Dr. Lehtonen's group provides another important contribution that highlights the role of the protein quality control system in the pathogenesis of PD, said Amina El Ayadi, PhD, assistant professor of surgery at the University of Texas Medical Branch, who has studied astrocytic function in PD.
“For a long time, scientists have studied the death of dopamine neurons in PD with less focus on the role of surrounding glial cells like astrocytes and microglia,” Dr. Ayadi said. “These cells are at the interface between neuronal function and the systemic immune response and work to buffer the neuroinflammation response in highly stressful conditions.”
“Here again, a mutation in either LRRK2 G2019S or GBA N370S induces a decrease in the expression of the lipid metabolites that form the lysosomal membranes and interfere with the quality control and housekeeping functions ensured by autophagy. This was clearly demonstrated by increased levels of alpha-synuclein in astrocytes derived from IPSc mutants for LRRK2-G2019S and GBA-N370S, which may further contribute to protein aggregation and cell death.”
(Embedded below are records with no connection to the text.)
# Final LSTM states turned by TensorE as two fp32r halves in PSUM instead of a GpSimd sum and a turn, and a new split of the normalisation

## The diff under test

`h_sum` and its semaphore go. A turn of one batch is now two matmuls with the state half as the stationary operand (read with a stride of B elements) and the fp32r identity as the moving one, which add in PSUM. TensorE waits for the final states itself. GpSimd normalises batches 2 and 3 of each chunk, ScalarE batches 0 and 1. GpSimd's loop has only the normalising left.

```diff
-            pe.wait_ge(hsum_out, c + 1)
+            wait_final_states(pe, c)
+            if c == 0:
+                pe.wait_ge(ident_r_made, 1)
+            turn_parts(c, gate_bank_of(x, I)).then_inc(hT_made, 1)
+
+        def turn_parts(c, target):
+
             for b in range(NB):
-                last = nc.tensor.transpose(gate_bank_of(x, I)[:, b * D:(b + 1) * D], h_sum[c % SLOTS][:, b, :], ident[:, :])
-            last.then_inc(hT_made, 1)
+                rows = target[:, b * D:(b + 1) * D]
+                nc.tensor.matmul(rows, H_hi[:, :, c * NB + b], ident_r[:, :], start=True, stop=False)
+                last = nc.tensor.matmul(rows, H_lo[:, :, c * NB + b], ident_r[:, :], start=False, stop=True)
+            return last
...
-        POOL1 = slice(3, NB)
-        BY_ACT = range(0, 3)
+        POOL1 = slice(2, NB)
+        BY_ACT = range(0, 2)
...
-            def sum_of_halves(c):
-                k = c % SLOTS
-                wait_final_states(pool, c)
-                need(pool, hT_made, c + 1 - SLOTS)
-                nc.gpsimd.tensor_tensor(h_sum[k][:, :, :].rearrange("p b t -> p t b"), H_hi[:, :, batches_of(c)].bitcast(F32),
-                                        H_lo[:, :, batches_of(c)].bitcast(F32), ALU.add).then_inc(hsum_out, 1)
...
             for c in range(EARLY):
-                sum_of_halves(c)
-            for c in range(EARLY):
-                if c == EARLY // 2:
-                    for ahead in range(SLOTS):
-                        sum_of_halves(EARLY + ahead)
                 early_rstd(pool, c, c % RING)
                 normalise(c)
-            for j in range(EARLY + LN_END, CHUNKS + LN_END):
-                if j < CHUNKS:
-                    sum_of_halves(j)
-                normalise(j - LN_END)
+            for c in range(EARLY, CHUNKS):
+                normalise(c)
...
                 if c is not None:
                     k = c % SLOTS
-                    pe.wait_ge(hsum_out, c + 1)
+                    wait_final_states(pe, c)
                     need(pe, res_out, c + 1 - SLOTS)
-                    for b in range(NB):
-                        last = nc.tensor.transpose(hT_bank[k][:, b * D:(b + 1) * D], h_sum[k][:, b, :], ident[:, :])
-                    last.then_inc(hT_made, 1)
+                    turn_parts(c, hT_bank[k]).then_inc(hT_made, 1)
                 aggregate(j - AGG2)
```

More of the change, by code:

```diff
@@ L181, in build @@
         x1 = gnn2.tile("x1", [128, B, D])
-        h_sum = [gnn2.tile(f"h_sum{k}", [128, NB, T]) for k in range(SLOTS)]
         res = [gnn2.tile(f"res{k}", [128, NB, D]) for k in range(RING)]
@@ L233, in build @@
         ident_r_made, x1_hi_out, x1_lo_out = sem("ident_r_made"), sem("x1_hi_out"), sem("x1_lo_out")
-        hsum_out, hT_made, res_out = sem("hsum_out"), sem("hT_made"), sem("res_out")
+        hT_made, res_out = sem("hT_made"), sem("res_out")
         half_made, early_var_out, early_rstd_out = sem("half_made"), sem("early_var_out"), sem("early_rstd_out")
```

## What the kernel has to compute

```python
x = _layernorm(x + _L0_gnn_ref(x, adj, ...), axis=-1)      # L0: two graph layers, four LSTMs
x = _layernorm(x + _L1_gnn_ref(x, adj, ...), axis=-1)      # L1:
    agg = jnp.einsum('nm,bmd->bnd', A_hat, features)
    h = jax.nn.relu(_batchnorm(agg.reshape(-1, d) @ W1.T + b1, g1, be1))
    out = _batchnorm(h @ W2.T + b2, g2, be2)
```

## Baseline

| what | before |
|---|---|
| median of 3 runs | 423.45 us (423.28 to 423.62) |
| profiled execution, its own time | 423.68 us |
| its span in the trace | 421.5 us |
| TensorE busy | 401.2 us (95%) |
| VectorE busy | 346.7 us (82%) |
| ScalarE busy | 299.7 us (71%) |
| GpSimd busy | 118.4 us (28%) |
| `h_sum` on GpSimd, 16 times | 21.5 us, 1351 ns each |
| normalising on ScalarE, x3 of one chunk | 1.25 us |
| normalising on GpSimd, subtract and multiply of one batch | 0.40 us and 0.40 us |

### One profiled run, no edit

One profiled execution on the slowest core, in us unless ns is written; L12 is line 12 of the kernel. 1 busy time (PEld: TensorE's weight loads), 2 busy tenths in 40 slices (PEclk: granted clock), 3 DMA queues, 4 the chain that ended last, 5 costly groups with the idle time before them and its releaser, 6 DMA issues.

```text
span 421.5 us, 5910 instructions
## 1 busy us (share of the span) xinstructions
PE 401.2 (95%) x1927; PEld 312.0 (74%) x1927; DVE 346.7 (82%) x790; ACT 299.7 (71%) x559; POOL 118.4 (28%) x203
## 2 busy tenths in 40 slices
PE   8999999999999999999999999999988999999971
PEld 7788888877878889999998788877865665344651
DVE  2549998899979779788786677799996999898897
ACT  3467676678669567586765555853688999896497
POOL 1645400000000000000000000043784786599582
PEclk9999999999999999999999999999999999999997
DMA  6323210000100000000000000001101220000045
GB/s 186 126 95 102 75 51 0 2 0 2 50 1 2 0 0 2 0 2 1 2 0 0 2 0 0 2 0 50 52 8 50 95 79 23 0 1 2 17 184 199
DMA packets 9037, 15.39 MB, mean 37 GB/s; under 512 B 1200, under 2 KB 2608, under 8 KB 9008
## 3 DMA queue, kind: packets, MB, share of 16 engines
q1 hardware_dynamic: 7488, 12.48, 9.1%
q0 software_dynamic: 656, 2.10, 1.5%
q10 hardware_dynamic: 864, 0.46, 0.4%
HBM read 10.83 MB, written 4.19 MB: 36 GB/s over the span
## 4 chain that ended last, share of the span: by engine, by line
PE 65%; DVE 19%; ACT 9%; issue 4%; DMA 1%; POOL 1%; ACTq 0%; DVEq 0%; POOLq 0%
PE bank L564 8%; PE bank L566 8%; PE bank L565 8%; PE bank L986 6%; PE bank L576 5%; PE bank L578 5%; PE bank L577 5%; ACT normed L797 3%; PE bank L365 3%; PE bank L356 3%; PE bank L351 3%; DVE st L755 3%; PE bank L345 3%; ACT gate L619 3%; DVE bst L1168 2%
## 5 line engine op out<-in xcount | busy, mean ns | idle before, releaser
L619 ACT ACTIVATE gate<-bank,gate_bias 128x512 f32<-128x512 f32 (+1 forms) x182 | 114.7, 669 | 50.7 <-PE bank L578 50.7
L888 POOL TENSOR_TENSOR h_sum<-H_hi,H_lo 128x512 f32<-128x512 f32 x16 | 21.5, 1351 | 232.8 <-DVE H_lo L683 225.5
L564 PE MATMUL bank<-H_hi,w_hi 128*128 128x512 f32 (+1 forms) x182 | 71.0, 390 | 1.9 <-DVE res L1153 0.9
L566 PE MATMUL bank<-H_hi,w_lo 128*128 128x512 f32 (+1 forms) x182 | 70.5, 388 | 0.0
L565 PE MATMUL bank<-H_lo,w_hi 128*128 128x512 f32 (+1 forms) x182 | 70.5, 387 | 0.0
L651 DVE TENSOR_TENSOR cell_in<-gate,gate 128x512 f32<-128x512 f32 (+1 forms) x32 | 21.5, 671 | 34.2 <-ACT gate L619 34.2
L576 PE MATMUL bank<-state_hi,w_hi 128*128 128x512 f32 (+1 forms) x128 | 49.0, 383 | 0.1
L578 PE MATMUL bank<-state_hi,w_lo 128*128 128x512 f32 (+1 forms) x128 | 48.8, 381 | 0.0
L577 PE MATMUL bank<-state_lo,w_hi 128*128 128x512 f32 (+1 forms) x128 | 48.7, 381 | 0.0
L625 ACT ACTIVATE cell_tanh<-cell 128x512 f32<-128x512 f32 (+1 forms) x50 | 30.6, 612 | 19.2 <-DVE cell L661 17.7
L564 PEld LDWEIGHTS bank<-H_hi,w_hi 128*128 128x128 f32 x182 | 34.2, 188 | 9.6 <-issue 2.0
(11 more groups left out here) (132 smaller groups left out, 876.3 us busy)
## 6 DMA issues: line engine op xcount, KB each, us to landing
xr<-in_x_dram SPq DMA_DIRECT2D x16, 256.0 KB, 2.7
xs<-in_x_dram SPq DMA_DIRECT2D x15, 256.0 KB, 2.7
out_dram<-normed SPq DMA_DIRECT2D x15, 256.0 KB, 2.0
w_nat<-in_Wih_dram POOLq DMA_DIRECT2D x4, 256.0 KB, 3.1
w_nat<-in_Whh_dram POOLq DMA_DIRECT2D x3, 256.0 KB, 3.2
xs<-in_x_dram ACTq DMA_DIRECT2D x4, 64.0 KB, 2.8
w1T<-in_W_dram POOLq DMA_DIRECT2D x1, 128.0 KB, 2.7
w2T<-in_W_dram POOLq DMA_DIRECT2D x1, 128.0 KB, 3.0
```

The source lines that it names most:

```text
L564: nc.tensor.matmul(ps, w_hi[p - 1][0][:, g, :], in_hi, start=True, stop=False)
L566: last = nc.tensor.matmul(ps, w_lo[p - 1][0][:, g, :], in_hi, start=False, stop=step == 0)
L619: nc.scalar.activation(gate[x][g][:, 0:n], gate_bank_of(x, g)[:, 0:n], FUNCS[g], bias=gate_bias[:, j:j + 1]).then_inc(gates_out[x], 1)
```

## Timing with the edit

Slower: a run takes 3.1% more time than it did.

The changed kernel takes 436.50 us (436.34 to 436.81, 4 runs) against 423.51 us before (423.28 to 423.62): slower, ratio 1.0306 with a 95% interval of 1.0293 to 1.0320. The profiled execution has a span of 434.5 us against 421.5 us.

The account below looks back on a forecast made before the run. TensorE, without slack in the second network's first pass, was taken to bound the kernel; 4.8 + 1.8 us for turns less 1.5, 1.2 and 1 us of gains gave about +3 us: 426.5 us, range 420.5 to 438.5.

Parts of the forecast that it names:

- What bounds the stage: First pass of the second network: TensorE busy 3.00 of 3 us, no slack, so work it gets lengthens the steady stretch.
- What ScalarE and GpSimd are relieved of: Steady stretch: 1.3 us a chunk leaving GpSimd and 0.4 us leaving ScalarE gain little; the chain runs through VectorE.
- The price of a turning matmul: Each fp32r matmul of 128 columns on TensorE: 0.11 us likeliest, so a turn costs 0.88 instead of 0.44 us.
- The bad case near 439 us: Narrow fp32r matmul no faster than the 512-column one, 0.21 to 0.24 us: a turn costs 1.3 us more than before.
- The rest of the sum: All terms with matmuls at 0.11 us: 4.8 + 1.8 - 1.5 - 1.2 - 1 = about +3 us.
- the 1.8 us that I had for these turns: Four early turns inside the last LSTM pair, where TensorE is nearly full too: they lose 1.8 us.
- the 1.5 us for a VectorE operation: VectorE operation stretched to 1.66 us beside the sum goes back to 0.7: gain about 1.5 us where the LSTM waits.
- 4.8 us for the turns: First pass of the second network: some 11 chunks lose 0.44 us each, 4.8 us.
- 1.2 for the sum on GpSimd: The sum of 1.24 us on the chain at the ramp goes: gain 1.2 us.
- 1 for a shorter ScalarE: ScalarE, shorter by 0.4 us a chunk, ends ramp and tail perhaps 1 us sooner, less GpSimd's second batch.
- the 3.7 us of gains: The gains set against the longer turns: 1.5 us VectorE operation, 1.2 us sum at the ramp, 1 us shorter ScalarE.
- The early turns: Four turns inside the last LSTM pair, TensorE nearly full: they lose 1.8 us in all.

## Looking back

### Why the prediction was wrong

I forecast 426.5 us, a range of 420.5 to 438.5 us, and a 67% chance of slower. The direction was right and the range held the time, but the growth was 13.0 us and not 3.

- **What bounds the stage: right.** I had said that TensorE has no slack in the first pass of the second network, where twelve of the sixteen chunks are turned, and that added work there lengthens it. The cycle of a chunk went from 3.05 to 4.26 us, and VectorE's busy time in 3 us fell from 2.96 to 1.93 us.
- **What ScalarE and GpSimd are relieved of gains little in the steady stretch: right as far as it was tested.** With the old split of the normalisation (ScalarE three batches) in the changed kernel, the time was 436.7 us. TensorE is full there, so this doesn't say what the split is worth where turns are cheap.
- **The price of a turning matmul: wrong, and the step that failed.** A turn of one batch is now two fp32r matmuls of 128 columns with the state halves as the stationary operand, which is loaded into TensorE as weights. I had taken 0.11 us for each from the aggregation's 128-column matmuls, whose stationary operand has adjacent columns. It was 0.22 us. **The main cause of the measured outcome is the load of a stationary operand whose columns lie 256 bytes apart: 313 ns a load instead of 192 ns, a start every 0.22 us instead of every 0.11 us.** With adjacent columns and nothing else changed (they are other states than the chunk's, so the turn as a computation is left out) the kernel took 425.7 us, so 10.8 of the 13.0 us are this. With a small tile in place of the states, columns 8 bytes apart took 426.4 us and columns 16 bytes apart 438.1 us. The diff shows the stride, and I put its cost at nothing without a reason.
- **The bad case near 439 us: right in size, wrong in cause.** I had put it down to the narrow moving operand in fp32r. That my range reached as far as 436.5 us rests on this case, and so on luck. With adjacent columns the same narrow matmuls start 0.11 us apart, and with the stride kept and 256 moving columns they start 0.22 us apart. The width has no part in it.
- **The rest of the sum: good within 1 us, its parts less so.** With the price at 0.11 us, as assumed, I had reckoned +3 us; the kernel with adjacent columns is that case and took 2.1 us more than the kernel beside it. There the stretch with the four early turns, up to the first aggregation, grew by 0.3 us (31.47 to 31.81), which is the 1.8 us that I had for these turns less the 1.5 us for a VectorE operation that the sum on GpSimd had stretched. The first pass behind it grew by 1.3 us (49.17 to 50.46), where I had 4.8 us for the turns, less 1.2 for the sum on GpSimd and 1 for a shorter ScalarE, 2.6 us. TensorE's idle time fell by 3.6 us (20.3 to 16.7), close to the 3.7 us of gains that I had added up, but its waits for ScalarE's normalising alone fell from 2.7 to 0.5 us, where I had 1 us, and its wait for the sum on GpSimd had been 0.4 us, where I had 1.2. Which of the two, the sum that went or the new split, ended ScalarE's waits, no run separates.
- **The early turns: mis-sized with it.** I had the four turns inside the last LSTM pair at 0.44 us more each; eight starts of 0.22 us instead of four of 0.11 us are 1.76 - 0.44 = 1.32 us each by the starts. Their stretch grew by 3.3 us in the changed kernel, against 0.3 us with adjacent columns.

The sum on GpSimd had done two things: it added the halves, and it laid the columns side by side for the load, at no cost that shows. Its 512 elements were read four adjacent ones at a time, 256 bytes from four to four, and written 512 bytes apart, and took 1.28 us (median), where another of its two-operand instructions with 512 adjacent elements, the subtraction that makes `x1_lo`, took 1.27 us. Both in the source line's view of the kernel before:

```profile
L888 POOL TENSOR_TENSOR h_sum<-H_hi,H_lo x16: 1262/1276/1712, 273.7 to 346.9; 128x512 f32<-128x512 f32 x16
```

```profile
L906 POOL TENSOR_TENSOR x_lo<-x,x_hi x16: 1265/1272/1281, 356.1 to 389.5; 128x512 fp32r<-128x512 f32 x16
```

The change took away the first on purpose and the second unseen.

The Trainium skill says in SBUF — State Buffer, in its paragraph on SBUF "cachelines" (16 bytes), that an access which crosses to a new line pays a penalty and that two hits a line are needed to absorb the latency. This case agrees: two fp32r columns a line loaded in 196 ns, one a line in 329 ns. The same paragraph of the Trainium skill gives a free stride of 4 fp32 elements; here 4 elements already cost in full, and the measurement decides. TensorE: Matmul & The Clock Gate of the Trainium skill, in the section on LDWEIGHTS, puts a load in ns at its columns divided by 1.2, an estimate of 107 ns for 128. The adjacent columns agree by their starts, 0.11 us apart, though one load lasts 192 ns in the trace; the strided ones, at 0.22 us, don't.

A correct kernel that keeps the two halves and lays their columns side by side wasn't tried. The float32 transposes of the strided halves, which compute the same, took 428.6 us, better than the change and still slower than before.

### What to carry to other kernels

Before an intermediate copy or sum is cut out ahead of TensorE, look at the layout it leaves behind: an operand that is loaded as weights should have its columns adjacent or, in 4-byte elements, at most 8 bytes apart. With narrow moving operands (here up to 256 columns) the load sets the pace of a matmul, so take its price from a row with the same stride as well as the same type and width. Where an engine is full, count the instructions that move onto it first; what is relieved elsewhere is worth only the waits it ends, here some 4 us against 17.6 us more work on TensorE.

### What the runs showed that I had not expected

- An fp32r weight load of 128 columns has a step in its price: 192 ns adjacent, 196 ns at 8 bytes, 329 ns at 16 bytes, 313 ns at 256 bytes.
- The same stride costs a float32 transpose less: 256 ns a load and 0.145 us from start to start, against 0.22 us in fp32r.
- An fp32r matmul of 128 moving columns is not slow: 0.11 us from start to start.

Dr. Ayadi added: “We have previously shown decreased levels of quality control proteins in the brain of Alzheimer's disease patients and observed increased neuroinflammation in stress conditions. The authors of this study make a logical correlation on how the accumulation of alpha-synuclein in astrocytes will cause the generation of pro-inflammatory agents that will lead to decreased mitochondrial function and alteration of their metabolic profile. This opens up the field for studying the role of cell metabolism in neurodegenerative diseases.”.
Sonninen and Dr. Lehtonen had no relevant disclosures. Dr. Brundin has received commercial support as a consultant from Renovo Neural, Inc., Lundbeck A/S, AbbVie, Fujifilm-Cellular Dynamics International, Axial Biotherapeutics, and Living Cell Technologies. He has also received commercial support for research from Lundbeck A/S and Roche and has ownership interests in Acousort AB and Axial Biotherapeutics.